### Aim of the task
Please copy out every line in the entries that includes the word "slices".

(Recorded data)

- - - - - - -

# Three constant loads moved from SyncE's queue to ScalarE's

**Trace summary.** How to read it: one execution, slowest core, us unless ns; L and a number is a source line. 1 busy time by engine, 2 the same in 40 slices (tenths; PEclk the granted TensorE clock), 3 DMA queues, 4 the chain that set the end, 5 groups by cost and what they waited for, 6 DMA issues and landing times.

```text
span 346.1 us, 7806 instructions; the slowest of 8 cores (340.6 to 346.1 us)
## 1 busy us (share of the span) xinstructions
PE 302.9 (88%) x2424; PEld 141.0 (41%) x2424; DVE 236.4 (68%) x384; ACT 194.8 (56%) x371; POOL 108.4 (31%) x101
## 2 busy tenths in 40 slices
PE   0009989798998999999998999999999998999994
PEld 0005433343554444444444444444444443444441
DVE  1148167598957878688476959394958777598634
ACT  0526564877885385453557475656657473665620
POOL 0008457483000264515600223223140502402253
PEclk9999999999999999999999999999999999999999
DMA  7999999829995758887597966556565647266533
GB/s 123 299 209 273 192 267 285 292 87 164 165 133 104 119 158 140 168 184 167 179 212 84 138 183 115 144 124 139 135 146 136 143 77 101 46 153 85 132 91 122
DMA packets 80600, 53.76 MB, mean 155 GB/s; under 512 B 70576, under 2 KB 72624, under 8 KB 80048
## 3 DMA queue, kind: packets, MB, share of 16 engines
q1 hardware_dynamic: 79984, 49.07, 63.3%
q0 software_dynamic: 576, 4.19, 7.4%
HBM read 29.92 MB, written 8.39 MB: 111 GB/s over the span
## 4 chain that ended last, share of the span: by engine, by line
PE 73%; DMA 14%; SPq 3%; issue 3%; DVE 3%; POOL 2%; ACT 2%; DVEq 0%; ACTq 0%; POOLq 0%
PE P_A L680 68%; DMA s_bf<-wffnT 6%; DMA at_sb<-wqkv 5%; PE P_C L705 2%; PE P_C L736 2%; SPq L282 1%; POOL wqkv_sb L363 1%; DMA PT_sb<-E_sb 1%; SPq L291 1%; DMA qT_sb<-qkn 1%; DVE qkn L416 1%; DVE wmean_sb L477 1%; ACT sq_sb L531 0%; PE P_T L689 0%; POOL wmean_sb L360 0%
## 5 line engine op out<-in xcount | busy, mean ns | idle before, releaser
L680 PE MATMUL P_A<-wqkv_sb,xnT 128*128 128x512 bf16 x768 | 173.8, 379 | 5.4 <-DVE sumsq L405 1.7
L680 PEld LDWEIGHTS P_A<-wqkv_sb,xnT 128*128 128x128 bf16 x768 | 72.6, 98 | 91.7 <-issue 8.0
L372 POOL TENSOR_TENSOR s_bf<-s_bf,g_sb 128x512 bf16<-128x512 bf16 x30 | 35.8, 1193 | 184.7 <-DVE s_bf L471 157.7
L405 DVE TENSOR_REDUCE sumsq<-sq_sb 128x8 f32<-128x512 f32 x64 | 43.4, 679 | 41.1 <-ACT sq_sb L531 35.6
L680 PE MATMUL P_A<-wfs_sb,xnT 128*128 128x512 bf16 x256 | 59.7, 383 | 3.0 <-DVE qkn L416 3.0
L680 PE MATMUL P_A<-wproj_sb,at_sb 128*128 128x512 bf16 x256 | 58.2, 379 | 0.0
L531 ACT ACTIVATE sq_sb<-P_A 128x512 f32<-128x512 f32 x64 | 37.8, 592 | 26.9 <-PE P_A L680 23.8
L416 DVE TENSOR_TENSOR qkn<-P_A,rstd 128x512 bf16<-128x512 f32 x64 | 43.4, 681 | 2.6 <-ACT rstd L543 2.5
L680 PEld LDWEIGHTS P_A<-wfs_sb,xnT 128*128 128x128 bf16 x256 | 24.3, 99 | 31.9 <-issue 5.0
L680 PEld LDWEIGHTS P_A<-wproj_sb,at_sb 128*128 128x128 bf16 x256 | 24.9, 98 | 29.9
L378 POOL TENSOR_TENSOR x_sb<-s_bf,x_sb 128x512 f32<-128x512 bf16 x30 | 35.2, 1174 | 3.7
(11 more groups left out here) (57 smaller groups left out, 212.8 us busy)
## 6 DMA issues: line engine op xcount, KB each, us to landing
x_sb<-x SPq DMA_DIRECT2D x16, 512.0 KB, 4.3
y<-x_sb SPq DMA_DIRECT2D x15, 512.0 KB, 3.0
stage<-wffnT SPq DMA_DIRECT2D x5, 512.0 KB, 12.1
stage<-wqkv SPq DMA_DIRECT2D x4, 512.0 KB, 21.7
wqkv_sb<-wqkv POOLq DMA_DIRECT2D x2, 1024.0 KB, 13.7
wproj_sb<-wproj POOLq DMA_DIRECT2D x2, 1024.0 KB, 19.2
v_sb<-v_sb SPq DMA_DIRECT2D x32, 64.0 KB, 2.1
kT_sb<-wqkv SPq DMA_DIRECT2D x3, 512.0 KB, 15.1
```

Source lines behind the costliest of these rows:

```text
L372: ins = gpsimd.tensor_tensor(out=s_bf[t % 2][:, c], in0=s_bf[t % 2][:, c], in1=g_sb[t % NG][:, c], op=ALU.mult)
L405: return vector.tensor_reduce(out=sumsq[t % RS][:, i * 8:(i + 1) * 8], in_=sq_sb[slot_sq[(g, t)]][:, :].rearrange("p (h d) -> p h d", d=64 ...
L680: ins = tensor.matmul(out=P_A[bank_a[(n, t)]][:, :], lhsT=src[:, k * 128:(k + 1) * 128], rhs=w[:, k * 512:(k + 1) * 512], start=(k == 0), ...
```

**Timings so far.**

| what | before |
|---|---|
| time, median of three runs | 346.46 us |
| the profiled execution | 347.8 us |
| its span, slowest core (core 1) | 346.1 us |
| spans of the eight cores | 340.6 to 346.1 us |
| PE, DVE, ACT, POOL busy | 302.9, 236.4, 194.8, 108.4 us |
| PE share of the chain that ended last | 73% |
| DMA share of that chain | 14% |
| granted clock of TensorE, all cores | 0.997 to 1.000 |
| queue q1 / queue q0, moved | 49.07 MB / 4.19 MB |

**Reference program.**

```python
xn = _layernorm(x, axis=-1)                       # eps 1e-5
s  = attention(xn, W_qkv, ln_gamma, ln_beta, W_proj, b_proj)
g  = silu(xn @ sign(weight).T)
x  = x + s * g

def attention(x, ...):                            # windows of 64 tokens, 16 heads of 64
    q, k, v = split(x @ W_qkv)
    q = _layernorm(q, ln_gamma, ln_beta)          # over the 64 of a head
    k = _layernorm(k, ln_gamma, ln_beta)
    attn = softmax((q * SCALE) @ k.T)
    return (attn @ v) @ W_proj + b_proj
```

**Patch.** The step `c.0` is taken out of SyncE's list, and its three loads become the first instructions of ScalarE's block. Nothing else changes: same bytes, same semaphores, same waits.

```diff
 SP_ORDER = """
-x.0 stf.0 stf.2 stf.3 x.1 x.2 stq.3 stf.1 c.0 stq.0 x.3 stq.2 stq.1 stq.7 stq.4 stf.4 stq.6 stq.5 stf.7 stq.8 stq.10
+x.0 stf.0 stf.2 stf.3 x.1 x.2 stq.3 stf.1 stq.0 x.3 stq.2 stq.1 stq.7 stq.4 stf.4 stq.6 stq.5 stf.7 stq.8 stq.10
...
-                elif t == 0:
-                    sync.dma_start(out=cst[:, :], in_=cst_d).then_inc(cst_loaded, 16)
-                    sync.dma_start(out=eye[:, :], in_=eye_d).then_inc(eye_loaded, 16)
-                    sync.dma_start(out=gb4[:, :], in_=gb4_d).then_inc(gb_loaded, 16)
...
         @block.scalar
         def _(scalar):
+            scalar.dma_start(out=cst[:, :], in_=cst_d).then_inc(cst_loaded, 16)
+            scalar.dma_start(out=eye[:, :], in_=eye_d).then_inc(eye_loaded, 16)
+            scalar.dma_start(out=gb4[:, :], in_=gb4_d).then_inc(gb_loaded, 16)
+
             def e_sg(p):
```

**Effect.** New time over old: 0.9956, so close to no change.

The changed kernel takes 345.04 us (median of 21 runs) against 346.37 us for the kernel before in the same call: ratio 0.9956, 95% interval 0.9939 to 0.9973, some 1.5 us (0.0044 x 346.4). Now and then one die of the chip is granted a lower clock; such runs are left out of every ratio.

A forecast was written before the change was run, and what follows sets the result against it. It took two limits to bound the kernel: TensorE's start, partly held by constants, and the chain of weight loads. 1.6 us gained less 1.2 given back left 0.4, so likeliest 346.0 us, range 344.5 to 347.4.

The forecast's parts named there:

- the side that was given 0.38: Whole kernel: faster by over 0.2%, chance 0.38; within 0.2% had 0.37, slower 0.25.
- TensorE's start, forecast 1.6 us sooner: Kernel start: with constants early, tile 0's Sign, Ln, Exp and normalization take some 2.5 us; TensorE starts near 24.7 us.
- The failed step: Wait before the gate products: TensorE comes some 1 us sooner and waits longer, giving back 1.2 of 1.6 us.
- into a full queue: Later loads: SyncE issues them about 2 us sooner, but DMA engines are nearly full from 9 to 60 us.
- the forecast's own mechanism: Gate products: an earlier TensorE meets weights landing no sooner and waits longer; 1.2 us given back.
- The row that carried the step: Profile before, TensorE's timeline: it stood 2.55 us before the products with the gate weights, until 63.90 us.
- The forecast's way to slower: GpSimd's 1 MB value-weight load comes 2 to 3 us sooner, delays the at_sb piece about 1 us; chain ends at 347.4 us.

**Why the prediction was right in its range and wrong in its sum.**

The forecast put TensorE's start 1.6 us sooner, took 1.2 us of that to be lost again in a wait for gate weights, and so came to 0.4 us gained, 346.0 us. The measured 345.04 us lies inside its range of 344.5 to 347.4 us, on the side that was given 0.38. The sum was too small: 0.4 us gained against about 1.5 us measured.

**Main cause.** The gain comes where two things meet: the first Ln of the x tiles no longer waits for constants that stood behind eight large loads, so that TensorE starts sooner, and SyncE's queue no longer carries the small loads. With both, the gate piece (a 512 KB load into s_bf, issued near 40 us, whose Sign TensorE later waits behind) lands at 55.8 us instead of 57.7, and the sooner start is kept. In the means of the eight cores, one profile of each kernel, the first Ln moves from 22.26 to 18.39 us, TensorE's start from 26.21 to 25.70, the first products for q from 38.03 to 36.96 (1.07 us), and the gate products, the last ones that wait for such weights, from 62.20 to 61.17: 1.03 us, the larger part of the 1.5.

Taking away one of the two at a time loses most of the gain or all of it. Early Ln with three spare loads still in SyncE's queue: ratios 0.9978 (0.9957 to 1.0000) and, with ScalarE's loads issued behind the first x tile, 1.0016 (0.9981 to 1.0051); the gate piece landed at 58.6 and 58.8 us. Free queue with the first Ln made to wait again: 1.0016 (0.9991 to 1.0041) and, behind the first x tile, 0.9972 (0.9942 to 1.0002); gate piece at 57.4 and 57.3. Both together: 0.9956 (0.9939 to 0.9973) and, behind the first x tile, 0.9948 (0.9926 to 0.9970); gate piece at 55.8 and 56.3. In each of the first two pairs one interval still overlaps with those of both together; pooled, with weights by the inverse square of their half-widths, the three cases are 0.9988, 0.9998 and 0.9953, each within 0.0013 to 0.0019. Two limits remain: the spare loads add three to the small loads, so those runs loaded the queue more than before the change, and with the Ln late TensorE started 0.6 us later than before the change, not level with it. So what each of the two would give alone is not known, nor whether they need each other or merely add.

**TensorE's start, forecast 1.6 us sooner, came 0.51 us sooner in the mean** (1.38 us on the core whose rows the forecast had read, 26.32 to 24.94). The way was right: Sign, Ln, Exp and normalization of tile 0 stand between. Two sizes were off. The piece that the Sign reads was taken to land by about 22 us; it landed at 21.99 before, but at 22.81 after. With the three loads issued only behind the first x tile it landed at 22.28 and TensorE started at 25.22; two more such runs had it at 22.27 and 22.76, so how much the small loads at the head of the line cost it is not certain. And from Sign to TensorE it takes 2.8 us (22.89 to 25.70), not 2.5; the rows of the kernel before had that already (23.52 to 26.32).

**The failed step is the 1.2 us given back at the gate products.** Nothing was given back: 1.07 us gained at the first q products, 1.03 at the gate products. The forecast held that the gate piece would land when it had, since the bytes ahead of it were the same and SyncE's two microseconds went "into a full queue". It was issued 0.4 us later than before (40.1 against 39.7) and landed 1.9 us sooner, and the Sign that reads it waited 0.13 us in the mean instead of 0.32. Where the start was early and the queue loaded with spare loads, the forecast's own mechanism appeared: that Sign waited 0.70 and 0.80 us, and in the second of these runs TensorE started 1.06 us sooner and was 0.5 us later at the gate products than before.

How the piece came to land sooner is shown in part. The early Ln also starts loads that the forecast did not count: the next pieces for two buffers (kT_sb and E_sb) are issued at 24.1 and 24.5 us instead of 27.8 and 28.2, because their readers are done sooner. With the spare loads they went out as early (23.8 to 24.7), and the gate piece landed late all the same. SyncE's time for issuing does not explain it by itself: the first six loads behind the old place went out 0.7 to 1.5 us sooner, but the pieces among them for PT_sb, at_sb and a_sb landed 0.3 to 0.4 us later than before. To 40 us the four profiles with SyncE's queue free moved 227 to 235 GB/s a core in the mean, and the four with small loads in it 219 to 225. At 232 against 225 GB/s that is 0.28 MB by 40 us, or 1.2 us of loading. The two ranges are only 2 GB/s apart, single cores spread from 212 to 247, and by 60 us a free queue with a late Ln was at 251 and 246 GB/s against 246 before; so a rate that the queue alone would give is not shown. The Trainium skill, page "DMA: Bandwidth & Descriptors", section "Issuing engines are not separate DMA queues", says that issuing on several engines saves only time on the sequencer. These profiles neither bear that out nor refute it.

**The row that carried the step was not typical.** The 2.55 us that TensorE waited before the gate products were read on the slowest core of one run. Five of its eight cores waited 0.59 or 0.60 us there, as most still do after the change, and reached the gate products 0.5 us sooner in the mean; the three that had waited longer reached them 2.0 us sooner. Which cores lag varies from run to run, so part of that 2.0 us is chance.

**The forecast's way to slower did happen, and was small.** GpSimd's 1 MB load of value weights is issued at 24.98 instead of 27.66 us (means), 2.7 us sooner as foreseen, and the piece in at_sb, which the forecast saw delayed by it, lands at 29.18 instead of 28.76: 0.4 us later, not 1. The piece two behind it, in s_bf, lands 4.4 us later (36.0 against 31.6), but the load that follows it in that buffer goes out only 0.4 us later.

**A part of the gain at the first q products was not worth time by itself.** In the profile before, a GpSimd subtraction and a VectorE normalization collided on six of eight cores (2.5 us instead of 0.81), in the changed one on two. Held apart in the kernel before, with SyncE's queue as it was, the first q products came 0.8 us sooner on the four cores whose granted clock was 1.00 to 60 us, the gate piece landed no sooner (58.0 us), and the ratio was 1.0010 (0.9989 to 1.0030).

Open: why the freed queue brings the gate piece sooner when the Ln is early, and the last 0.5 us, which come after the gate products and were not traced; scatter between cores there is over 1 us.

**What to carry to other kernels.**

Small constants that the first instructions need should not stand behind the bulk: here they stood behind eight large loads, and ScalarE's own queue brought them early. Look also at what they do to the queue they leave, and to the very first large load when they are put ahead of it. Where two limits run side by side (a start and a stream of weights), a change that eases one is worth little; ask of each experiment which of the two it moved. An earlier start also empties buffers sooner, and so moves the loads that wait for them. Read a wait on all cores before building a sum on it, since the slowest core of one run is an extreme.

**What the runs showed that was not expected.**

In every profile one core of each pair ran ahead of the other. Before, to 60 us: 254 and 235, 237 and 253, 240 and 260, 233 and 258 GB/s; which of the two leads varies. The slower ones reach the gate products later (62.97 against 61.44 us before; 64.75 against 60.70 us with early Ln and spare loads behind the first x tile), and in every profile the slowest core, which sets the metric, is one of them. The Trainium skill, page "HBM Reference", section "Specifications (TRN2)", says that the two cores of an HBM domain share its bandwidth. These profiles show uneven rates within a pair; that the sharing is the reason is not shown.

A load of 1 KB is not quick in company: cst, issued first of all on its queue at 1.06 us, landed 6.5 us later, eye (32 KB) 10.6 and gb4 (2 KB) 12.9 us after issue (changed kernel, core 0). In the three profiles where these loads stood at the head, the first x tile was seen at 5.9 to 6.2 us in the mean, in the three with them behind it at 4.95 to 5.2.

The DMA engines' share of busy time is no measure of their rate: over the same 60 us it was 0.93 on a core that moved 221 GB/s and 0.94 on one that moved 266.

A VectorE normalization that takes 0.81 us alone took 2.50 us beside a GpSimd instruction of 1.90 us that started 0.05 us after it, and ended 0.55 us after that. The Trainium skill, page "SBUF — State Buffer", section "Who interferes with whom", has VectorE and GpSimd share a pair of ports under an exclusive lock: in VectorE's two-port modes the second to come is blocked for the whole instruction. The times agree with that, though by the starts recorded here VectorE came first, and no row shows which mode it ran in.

- - - - - - -

### Exercise response
**Trace summary.** How to read it: one execution, slowest core, us unless ns; L and a number is a source line. 1 busy time by engine, 2 the same in 40 slices (tenths; PEclk the granted TensorE clock), 3 DMA queues, 4 the chain that set the end, 5 groups by cost and what they waited for, 6 DMA issues and landing times.
## 2 busy tenths in 40 slices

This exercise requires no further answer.